Now that basic authentication, pagination, and test are all working, you can freely add the remaining streams to streams.py.

Notes:

  • As should be expected, you are free to subclass streams in order to have their behavior be inherited from other stream classes.

    • For instance, if 3 streams use one pagination method, and 5 other streams use a different method, you can have each stream created as a subclass of a stream that has desired behavior.

  • If you have streams which invoke each other in a nested layout, please refer to the parent_stream_class property and its related documentation.

  • As before, if you do not already have a full JSON Schema file for each stream type, it is generally a good practice to start with just 5-8 properties per stream. You don’t have to define all properties up front and before doing so, it is generally more valuable to test that each stream is getting data.

Run pytest again, add stream properties, and repeat

Now that all streams are defined, run pytest again.

poetry run pytest
  1. If pytest is successful, add properties missing from your prior iteration.

  2. Run pytest again.

  3. Continue adding properties and testing until all streams are fully defined.

Optional Next Steps

Handle legacy state conversions

The SDK will automatically handle STATE for you 99% of the time. However, it is very likely that the legacy version of the tap has a different STATE format in comparison with the SDK format. If you want to seamlessly support both old and new STATE formats, you’ll need to define a conversion operation.

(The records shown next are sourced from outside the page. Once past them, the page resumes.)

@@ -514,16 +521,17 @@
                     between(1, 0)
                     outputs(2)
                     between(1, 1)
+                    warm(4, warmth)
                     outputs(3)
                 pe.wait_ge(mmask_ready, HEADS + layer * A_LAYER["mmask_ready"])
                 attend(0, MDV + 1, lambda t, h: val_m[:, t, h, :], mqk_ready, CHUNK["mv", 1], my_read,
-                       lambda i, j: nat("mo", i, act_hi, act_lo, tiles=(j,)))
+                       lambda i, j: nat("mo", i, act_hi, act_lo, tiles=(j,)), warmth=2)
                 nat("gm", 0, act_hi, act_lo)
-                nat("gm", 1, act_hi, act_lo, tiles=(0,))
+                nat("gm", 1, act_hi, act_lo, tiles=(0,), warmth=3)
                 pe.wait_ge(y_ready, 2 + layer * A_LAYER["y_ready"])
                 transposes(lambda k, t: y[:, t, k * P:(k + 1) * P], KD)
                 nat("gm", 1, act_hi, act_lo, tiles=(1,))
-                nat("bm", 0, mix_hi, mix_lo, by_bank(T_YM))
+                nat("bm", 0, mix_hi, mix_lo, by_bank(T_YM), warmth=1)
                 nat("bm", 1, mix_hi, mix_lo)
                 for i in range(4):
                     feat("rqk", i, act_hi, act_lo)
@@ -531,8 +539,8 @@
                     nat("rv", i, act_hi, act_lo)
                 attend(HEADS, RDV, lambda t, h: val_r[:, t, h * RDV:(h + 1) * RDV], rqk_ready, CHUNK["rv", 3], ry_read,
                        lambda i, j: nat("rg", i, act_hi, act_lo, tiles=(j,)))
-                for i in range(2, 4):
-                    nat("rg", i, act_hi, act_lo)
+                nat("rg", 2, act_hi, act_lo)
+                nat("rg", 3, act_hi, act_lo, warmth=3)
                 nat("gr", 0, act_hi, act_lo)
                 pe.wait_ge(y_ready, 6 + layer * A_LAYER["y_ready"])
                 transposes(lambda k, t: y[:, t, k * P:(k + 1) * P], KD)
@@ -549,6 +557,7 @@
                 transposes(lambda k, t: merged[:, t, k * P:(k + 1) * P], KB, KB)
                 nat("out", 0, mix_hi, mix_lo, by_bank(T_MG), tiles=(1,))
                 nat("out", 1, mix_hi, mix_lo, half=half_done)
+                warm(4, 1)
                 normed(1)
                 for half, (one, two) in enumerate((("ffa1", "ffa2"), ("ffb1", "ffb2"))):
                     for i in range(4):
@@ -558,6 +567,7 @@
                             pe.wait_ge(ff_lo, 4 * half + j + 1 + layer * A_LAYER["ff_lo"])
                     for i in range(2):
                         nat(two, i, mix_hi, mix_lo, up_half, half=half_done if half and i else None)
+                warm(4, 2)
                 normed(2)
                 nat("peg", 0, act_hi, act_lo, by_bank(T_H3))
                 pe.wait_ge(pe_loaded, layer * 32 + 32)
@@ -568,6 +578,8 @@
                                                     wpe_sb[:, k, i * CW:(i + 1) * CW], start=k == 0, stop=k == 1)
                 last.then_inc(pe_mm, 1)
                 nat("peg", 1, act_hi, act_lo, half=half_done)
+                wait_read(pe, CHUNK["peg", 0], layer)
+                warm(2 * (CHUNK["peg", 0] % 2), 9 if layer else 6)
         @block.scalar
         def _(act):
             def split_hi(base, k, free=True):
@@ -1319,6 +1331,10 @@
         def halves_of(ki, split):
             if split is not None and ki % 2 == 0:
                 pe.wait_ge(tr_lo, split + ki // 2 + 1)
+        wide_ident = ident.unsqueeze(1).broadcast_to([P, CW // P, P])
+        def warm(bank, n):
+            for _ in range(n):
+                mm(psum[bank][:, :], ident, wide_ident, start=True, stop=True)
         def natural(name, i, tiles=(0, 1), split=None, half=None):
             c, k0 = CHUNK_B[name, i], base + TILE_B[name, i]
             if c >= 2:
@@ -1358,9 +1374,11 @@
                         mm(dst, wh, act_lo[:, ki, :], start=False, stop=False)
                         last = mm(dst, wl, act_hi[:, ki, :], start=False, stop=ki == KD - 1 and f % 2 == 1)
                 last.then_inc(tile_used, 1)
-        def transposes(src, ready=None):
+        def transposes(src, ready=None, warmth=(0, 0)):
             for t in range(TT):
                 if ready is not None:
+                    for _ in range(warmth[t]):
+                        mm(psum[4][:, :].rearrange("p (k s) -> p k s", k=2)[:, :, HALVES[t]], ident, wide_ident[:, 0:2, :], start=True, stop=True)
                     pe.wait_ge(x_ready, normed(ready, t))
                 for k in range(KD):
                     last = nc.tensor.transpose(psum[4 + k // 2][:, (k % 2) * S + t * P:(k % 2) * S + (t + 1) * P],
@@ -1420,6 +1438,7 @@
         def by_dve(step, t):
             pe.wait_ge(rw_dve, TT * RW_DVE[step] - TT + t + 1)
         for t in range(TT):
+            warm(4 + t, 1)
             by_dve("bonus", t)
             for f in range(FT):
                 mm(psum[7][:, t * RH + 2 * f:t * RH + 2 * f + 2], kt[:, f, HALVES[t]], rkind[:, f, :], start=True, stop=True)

To handle the conversion operation, you’ll override Tap.load_state(). The exact process of converting state is outside of this guide, but please check the STATE implementation docs for an explanation of general format expectations.

Leverage Auto Generated README

The SDK provides autogenerated markdown you can paste into your README:

poetry run tap-mysource --about --format=markdown

This text will automatically document all settings, including setting descriptions. Optionally, paste this into your existing README.md file.